Can a Registry Build Trust?

By Steve Mister, president & CEO, CRN

- Last updated on GMT

Image: CRN
Image: CRN

Related tags Supplement owl Dietary supplement

Trust is a fickle thing. Just ask the political candidates in the recent election. It’s built over time and can be squandered overnight.

The good news is that the dietary supplement industry remains relatively trustworthy in the eyes of U.S consumers. Despite some of the recent challenges, CRN’s 2016 consumer survey revealed that 73 percent of Americans (that’s all Americans, not just the ones who use our products) perceive the supplement industry as either somewhat or very trustworthy.
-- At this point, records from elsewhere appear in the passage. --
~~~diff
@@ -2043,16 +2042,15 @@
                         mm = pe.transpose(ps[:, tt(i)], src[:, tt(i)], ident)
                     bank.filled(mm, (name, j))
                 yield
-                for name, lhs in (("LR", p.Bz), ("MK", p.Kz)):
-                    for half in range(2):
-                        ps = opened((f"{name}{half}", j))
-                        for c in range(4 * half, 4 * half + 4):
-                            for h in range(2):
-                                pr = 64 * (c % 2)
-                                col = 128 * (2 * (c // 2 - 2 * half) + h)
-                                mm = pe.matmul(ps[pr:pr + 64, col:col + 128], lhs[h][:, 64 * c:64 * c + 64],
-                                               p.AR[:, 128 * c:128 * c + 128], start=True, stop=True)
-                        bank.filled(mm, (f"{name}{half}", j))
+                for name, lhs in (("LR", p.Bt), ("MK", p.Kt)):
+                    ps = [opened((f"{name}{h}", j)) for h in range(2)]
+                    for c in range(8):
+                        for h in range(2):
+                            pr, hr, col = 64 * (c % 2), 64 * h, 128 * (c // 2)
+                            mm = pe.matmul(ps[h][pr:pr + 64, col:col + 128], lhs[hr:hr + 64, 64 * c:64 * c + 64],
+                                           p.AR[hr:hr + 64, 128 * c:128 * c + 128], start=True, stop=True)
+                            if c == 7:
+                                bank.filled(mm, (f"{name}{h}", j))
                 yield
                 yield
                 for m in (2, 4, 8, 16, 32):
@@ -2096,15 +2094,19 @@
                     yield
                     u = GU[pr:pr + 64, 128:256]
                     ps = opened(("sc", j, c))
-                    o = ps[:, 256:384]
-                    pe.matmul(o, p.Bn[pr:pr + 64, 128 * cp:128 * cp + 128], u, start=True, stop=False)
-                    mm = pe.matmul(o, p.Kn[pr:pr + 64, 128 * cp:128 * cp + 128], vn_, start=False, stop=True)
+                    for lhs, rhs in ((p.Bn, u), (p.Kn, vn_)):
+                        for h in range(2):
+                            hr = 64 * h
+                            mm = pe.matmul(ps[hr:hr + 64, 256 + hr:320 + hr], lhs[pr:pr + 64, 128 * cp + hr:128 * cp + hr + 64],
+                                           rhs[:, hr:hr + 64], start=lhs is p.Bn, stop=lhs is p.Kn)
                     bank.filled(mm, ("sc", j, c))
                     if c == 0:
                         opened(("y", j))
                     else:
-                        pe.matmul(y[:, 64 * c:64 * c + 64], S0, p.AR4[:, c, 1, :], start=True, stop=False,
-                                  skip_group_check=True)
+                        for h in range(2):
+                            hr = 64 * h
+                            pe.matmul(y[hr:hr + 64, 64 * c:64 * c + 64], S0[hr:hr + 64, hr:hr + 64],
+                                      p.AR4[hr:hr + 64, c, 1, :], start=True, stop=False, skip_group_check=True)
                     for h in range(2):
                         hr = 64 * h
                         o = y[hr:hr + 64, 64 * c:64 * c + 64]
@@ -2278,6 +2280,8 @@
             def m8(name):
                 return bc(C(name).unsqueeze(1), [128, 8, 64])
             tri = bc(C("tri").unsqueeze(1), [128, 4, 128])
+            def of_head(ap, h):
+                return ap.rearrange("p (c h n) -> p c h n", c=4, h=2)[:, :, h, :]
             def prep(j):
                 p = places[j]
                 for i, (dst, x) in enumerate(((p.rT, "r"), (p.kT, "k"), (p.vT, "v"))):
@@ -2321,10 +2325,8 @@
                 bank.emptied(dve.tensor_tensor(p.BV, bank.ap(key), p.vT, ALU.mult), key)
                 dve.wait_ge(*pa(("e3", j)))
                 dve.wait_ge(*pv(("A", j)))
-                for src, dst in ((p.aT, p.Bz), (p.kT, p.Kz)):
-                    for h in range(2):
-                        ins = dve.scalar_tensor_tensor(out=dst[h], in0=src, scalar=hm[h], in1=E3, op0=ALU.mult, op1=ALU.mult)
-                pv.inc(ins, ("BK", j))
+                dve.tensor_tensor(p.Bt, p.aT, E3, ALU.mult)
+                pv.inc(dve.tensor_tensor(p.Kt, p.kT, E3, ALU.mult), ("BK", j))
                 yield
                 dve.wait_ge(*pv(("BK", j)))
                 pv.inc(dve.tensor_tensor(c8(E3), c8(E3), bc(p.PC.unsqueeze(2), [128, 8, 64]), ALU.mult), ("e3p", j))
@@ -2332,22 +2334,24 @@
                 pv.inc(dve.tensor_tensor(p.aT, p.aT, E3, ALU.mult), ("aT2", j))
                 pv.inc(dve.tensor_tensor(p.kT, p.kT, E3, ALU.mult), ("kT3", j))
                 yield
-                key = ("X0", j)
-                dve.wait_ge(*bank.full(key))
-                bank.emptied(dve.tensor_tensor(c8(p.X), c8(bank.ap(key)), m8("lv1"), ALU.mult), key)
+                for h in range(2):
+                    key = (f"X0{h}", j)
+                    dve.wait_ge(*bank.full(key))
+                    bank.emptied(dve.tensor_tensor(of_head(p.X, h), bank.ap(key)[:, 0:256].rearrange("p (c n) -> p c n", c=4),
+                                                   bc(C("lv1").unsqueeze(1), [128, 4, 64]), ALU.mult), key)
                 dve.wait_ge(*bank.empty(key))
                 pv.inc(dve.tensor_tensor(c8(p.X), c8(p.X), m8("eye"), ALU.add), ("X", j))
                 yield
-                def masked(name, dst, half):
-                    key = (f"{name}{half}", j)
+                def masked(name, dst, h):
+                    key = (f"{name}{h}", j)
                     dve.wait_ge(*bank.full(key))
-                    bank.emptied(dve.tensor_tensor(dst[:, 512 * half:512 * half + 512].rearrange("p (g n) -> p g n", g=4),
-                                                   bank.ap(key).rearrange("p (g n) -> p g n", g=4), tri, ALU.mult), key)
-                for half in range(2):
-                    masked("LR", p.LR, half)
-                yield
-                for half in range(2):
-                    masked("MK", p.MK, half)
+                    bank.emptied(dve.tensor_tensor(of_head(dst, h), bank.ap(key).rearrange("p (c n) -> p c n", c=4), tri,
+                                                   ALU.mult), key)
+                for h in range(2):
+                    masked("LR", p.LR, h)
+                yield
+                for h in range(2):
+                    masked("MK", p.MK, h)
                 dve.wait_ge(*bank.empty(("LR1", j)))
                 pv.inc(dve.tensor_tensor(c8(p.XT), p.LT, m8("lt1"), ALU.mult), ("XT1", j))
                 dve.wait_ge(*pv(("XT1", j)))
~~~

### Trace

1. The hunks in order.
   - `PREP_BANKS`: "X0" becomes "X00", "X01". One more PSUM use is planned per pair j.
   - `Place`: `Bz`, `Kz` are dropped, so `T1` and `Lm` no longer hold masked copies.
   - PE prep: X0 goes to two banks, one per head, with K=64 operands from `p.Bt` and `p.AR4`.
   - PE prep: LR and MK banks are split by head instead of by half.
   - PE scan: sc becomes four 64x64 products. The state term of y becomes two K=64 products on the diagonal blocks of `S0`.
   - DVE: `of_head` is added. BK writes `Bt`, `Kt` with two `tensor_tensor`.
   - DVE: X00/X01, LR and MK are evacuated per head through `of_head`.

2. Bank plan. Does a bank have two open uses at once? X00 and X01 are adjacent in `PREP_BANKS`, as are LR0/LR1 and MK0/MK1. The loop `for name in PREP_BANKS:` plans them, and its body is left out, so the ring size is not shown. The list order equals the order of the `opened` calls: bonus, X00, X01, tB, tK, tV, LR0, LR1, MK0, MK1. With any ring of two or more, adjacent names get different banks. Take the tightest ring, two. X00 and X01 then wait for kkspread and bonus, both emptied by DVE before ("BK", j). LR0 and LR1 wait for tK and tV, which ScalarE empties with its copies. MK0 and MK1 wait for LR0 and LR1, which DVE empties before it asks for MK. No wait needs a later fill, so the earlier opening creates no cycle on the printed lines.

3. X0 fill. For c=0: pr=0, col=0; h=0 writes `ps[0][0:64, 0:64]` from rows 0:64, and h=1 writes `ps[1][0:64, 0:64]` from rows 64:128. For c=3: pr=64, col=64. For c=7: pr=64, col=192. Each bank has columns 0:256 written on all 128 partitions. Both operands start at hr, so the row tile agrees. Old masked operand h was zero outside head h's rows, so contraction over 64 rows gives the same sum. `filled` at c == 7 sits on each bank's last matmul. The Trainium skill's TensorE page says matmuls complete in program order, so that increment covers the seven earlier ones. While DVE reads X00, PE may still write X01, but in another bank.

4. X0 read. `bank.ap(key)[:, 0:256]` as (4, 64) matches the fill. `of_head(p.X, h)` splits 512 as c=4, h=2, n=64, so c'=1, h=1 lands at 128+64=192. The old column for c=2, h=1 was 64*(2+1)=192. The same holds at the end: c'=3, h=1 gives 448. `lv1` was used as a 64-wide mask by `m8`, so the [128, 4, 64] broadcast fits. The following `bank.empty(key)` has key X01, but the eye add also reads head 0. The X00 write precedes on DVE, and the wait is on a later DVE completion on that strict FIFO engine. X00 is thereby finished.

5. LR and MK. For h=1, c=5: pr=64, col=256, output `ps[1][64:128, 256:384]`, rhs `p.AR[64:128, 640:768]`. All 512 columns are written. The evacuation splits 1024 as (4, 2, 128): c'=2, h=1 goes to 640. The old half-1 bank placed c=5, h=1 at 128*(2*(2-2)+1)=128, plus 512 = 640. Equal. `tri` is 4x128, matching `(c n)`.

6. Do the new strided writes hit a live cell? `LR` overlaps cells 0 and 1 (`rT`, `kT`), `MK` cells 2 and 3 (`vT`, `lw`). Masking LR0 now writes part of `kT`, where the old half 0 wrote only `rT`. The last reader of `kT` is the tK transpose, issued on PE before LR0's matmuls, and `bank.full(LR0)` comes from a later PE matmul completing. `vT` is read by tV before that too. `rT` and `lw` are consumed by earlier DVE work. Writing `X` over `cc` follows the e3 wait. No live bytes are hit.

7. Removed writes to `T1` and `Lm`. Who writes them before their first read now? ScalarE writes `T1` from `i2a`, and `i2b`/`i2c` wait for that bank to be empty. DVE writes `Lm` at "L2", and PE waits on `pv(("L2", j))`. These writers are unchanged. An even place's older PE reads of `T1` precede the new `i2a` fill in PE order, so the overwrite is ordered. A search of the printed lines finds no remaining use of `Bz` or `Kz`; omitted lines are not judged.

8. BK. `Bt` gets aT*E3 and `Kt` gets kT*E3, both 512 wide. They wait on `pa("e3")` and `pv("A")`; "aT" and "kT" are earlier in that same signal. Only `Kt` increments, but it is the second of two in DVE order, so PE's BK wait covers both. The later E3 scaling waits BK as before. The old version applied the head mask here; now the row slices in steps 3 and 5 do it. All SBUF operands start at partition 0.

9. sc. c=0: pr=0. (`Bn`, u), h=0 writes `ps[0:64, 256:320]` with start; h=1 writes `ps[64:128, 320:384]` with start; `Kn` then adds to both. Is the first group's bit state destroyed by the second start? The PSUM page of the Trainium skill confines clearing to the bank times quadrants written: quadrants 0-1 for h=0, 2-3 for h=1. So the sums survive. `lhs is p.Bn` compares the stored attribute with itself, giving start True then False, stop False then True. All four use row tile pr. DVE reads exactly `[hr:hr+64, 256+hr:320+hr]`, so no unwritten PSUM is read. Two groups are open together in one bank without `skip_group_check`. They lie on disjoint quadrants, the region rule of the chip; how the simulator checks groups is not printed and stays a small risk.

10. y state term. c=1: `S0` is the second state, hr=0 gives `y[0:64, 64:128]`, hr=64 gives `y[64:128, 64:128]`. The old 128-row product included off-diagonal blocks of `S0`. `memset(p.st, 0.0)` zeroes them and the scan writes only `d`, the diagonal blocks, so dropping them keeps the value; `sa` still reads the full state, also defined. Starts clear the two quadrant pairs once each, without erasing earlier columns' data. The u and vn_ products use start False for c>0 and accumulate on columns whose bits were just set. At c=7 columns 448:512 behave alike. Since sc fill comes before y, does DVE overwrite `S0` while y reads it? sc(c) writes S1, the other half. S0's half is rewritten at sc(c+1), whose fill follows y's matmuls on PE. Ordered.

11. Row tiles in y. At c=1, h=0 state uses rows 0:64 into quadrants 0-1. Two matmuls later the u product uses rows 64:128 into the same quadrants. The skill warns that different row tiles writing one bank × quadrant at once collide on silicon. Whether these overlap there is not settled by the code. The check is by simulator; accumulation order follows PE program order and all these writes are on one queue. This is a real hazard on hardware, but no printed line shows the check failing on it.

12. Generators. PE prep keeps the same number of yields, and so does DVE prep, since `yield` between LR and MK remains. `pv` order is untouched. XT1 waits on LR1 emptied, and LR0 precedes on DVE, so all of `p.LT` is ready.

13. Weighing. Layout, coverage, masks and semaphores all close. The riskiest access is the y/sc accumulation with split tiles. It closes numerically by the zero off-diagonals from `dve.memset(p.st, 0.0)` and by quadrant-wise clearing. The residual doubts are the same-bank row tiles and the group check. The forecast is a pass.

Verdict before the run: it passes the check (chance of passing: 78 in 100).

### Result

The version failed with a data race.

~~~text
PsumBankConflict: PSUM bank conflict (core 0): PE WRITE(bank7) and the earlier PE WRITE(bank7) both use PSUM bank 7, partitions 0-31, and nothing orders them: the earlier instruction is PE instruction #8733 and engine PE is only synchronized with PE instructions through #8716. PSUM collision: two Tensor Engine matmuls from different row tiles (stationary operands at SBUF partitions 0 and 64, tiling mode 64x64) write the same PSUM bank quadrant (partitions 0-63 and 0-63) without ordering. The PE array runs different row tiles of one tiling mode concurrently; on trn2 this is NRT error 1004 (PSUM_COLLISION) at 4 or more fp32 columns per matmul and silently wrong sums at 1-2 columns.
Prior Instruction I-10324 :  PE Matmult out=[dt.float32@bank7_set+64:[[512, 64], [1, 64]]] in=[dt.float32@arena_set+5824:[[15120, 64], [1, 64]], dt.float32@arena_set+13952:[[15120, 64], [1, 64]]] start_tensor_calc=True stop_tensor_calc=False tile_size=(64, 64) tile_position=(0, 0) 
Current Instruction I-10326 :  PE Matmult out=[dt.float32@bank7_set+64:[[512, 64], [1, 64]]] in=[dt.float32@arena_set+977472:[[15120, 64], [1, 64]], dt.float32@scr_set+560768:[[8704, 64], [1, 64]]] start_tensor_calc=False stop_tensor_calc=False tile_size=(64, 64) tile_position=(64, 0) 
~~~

So despite the reports of tainted products containing illegal drugs, attorney general investigations, and studies purporting to indicate supplements are unnecessary, consumer confidence in the industry has remained relatively stable—and sales data further support that.

But of course, that can change quickly if we don’t constantly work to earn that trust. The supplement marketplace is particularly vulnerable because we are, after all, in the healthcare business, so the expectations are higher than for other consumer goods. People purchase dietary supplements with the expectation that they will help keep them healthy; every time a consumer opens a bottle, pouch, or blister pack and puts one of our products in his or her mouth, we take our place as a provider of healthcare.

For today’s consumers, trust is closely linked to transparency—if you appear to be hiding something, they suspect the worst. At the same time, the FDA, the agency charged with regulating this industry, openly acknowledges it doesn’t know which companies market which products, and which products contain particular ingredients. How should regulators identify which manufacturers to contact if a particular ingredient shows signals of adulteration? How do retailers evaluate which products meet their quality expectations? We need a product registry to shine some daylight on the industry.

Introducing the Supplement OWL (Online Wellness Library), a dietary supplement finished product registry—an industry-wide, self-regulatory initiative that will help create a rich and more complete picture of the marketplace for regulators, retailers, industry itself, and, ultimately, consumers. It will serve as a resource to identify, examine, and evaluate product labels and information.

The Supplement OWL is an initiative of the dietary supplement industry, propelled forward by the Council for Responsible Nutrition (CRN), but the product of many voices working collectively to bring it to life. At its core, the OWL seeks to answer the questions: What does the supplement marketplace in the U.S. look like? Who markets which products? Which ingredients do they contain? Admittedly, the Supplement OWL will not solve all the criticisms leveled against the industry, but knowing the universe of marketers, brands, products, and ingredients is the first step to sustaining trust. And it establishes a platform on which other self-regulatory programs can be built.

CRN OWL logo

The Supplement OWL will consist of two tiers; the first is completely free to any company that wants to participate and is willing to provide the required data. Tier 1 information will include basic information about the product, much of it culled from the label itself: brand name, product name, product category, delivery description, intended users, ingredients, Daily Values, serving size, label claims, precautionary statements, storage information, seals and certifications, and allergy statements. Each entry will also provide a product image and a copy of the label, as well as a unique alpha-numeric identifier. Anyone with an internet connection, including our regulators, will have access to Tier 1. In addition, FDA will have access to Tier 1 plus the manufacturer/packager information (either names of manufacturer and packager or 24-7 contact information for a person who will provide this information).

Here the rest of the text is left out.